[Recorded data]
-------------------------

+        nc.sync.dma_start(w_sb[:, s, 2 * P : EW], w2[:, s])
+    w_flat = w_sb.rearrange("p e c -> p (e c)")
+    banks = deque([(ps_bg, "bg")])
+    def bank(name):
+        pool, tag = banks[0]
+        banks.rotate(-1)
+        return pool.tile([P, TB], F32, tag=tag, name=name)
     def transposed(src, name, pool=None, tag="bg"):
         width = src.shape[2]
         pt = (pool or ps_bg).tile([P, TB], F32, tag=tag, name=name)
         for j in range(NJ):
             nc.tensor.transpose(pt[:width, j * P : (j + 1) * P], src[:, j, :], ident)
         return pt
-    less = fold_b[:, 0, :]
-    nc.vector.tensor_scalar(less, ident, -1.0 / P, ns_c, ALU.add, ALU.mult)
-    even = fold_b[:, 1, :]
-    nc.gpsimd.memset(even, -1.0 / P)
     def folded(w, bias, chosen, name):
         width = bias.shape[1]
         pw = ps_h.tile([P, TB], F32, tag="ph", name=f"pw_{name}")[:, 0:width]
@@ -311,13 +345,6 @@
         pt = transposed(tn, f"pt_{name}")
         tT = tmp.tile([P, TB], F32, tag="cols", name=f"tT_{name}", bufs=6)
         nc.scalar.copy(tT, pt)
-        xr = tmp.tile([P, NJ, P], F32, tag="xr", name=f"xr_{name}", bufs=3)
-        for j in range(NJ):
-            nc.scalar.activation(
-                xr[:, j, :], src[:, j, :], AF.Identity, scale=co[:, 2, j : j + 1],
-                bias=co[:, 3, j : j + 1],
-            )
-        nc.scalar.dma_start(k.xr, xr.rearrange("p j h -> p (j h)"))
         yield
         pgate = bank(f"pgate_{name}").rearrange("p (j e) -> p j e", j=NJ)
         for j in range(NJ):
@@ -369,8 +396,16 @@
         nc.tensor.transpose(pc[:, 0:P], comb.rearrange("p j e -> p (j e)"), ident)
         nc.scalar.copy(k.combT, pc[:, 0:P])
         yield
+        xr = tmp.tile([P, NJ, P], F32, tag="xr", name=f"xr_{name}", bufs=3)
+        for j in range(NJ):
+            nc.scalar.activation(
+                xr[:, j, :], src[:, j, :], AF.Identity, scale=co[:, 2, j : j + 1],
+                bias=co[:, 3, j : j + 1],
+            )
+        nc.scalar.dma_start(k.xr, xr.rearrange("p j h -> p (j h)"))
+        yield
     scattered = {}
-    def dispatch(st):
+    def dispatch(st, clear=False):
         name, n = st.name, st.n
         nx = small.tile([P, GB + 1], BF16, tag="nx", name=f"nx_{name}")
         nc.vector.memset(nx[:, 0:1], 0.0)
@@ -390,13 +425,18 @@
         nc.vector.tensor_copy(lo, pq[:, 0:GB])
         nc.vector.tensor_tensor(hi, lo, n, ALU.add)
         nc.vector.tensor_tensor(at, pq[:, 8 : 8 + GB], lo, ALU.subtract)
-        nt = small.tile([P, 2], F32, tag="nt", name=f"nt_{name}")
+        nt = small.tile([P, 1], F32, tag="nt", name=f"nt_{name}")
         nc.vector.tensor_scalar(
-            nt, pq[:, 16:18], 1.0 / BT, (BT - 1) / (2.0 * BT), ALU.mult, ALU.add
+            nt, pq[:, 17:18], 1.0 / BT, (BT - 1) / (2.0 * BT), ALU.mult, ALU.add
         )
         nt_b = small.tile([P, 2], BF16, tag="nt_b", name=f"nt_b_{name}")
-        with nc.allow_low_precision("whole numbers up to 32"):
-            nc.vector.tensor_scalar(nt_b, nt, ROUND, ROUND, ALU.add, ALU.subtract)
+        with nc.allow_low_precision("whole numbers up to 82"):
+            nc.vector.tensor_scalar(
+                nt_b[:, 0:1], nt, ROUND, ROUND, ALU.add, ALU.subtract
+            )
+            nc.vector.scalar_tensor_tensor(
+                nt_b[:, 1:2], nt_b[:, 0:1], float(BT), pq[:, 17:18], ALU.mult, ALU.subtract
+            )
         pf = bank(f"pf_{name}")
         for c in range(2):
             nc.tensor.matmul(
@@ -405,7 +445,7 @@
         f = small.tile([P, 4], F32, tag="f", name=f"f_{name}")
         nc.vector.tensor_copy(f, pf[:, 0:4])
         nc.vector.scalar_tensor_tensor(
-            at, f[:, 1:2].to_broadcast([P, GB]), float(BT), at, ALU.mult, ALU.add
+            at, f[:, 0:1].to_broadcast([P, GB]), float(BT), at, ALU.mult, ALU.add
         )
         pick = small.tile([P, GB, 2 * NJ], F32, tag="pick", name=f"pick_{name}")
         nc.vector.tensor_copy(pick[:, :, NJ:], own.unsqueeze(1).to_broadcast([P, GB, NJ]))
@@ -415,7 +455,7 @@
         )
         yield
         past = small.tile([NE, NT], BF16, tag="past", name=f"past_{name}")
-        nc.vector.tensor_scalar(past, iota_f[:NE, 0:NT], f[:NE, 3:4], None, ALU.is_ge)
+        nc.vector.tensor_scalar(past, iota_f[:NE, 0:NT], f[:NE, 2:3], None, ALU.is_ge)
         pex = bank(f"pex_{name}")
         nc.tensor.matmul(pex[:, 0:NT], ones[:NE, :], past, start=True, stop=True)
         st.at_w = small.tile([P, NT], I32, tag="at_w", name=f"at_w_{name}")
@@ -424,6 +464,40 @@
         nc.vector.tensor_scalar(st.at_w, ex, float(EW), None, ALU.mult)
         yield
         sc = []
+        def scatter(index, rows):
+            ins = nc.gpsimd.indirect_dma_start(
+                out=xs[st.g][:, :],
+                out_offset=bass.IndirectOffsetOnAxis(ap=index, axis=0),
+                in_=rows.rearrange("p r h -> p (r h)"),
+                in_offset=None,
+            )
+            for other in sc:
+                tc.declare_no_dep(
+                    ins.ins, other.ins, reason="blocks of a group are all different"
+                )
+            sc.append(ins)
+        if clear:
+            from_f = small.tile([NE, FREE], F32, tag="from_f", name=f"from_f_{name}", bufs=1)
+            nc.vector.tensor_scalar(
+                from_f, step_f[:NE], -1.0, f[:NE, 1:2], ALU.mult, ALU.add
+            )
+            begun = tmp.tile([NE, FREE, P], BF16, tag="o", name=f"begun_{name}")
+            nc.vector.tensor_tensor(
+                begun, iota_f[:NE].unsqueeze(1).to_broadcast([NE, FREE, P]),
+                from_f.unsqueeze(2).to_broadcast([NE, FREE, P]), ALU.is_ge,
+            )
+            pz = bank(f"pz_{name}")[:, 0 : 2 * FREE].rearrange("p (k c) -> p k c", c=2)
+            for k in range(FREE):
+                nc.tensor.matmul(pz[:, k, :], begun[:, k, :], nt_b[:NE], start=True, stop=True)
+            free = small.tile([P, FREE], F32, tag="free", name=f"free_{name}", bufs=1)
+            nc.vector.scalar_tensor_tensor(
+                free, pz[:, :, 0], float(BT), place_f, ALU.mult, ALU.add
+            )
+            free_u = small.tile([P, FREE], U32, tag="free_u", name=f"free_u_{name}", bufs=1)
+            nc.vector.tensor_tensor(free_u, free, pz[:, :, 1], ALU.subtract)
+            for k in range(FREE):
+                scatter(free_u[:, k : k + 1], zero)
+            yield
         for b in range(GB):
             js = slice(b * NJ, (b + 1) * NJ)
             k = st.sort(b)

-------------------------

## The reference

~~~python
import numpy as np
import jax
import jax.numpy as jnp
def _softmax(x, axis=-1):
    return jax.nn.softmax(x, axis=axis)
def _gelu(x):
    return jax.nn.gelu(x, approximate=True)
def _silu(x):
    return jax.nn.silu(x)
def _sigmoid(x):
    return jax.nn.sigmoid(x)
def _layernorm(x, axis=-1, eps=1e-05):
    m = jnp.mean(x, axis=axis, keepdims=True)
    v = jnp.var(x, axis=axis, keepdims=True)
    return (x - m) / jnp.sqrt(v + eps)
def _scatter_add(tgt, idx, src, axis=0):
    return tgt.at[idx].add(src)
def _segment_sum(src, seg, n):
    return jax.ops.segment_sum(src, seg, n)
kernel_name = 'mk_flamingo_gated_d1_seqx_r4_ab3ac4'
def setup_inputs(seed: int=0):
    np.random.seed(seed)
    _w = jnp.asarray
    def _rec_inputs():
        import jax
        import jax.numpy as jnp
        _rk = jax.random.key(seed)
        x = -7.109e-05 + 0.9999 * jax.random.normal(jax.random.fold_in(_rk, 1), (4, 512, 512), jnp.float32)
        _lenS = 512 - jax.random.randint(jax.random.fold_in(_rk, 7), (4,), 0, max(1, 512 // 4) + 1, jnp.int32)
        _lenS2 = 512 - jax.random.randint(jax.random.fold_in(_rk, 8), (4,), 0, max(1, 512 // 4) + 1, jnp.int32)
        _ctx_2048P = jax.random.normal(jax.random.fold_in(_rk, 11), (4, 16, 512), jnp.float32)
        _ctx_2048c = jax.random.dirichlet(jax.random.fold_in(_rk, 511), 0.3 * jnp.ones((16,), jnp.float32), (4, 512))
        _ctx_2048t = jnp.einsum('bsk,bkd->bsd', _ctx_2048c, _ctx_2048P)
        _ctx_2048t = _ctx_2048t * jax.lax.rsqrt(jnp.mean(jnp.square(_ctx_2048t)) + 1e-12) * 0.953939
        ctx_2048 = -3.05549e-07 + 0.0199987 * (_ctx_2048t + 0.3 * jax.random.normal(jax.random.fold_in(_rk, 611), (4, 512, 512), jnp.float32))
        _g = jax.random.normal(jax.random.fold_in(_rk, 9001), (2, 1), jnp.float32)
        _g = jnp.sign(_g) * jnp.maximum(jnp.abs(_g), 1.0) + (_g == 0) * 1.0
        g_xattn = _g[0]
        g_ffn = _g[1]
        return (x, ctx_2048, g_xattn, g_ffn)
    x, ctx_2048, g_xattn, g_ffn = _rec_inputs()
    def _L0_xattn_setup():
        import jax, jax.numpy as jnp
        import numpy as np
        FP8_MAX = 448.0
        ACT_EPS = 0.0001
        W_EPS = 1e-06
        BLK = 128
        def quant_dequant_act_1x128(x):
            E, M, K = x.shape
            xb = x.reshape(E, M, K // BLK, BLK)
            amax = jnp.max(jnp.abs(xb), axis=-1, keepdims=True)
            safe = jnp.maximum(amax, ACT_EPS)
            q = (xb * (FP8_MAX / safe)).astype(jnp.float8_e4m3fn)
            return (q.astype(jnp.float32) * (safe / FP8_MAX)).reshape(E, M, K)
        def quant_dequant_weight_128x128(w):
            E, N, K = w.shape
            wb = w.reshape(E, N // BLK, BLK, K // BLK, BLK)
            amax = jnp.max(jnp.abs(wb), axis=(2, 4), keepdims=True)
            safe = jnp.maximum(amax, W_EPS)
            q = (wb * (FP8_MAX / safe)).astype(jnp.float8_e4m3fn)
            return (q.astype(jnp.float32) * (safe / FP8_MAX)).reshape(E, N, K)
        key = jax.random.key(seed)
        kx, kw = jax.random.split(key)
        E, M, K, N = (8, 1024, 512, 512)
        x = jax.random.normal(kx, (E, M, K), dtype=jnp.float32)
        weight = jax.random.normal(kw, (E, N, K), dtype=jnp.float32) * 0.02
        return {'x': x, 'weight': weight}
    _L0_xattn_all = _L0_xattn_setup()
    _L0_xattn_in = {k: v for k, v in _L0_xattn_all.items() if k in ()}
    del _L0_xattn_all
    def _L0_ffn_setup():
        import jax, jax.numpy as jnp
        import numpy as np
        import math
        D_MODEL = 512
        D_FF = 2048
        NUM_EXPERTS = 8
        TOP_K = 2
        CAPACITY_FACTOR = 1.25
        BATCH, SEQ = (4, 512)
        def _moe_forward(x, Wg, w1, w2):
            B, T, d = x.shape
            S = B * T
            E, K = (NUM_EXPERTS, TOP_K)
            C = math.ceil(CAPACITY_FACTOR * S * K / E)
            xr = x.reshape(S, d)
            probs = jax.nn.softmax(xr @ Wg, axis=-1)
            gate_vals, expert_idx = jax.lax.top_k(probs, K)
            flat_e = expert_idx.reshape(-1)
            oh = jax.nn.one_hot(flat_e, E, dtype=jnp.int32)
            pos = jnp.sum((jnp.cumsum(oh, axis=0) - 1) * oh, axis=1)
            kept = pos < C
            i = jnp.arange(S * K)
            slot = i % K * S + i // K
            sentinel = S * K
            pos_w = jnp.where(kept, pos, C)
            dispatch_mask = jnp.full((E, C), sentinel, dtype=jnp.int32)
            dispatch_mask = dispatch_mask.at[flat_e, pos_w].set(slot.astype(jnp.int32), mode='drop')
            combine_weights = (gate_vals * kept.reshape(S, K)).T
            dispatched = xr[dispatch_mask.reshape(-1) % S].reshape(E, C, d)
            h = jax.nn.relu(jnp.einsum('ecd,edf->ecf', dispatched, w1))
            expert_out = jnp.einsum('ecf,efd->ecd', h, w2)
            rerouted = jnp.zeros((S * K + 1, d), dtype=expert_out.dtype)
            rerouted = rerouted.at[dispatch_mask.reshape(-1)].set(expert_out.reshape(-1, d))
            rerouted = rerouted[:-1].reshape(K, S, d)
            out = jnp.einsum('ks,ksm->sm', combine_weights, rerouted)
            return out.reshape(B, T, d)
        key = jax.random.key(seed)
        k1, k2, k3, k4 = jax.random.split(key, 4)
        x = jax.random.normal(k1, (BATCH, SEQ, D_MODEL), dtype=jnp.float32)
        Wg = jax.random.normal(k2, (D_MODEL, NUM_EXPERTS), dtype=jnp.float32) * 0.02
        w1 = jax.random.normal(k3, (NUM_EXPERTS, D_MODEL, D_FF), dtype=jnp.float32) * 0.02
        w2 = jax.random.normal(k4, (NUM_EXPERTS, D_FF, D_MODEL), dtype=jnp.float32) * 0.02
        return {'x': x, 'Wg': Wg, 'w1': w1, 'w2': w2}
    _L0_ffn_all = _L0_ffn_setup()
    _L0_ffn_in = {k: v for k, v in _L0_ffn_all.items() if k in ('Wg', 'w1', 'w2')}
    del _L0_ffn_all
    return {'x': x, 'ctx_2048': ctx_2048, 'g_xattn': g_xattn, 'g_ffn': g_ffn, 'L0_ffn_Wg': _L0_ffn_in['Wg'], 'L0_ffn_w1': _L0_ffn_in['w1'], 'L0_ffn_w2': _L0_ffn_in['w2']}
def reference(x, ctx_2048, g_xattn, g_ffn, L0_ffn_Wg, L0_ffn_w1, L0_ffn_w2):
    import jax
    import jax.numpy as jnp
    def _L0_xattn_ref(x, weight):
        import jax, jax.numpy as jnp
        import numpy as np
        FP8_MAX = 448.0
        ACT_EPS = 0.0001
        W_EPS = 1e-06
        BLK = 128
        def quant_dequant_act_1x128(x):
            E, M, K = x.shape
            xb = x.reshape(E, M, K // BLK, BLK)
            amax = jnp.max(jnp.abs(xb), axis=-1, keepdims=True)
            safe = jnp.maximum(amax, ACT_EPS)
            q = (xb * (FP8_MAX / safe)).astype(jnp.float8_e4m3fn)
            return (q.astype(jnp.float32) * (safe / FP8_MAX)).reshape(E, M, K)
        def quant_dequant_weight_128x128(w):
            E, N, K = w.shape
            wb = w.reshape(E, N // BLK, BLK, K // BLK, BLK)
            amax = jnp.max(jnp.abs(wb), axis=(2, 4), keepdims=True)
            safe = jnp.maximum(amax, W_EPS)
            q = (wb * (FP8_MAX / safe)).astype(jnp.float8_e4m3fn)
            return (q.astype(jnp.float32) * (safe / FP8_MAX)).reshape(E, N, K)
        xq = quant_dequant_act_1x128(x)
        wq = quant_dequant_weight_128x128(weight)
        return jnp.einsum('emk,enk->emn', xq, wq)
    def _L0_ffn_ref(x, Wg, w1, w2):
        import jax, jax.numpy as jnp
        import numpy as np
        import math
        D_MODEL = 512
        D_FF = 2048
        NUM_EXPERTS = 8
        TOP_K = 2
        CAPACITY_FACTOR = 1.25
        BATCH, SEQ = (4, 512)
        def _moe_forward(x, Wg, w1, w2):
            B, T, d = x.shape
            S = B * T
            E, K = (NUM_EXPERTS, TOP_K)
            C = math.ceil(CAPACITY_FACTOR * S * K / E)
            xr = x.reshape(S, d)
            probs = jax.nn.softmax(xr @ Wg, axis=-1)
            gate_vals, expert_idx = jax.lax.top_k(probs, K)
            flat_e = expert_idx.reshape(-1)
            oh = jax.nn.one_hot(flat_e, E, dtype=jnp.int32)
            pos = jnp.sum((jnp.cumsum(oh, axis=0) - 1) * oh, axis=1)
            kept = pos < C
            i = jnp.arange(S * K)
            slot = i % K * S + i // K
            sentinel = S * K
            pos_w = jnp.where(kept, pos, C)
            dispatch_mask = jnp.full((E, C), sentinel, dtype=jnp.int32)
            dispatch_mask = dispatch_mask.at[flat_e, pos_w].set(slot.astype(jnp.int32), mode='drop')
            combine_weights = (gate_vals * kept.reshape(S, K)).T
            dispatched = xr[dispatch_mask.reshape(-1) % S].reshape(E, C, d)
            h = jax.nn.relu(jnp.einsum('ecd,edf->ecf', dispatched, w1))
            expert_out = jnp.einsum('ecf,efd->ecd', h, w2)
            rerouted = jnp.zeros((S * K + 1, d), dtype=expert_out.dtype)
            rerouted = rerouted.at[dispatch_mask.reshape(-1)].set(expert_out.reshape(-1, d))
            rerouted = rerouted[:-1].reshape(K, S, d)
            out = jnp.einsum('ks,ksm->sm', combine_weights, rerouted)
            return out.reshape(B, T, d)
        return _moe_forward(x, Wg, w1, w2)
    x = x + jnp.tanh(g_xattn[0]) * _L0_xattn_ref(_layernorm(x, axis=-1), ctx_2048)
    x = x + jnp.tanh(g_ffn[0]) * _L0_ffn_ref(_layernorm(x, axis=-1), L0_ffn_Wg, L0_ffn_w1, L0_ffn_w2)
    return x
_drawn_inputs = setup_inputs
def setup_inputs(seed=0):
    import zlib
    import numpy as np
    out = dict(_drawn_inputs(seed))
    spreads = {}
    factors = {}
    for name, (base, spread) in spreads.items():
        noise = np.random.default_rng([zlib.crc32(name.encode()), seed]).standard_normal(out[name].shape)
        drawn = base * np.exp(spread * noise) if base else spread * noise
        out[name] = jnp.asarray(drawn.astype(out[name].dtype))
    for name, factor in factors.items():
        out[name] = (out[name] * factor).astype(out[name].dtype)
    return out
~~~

-------------------------

**Directions for this task**
Look through the entries for the string "zlib". Every line that has it belongs in the answer.

**Response to the task**
    import zlib
        noise = np.random.default_rng([zlib.crc32(name.encode()), seed]).standard_normal(out[name].shape)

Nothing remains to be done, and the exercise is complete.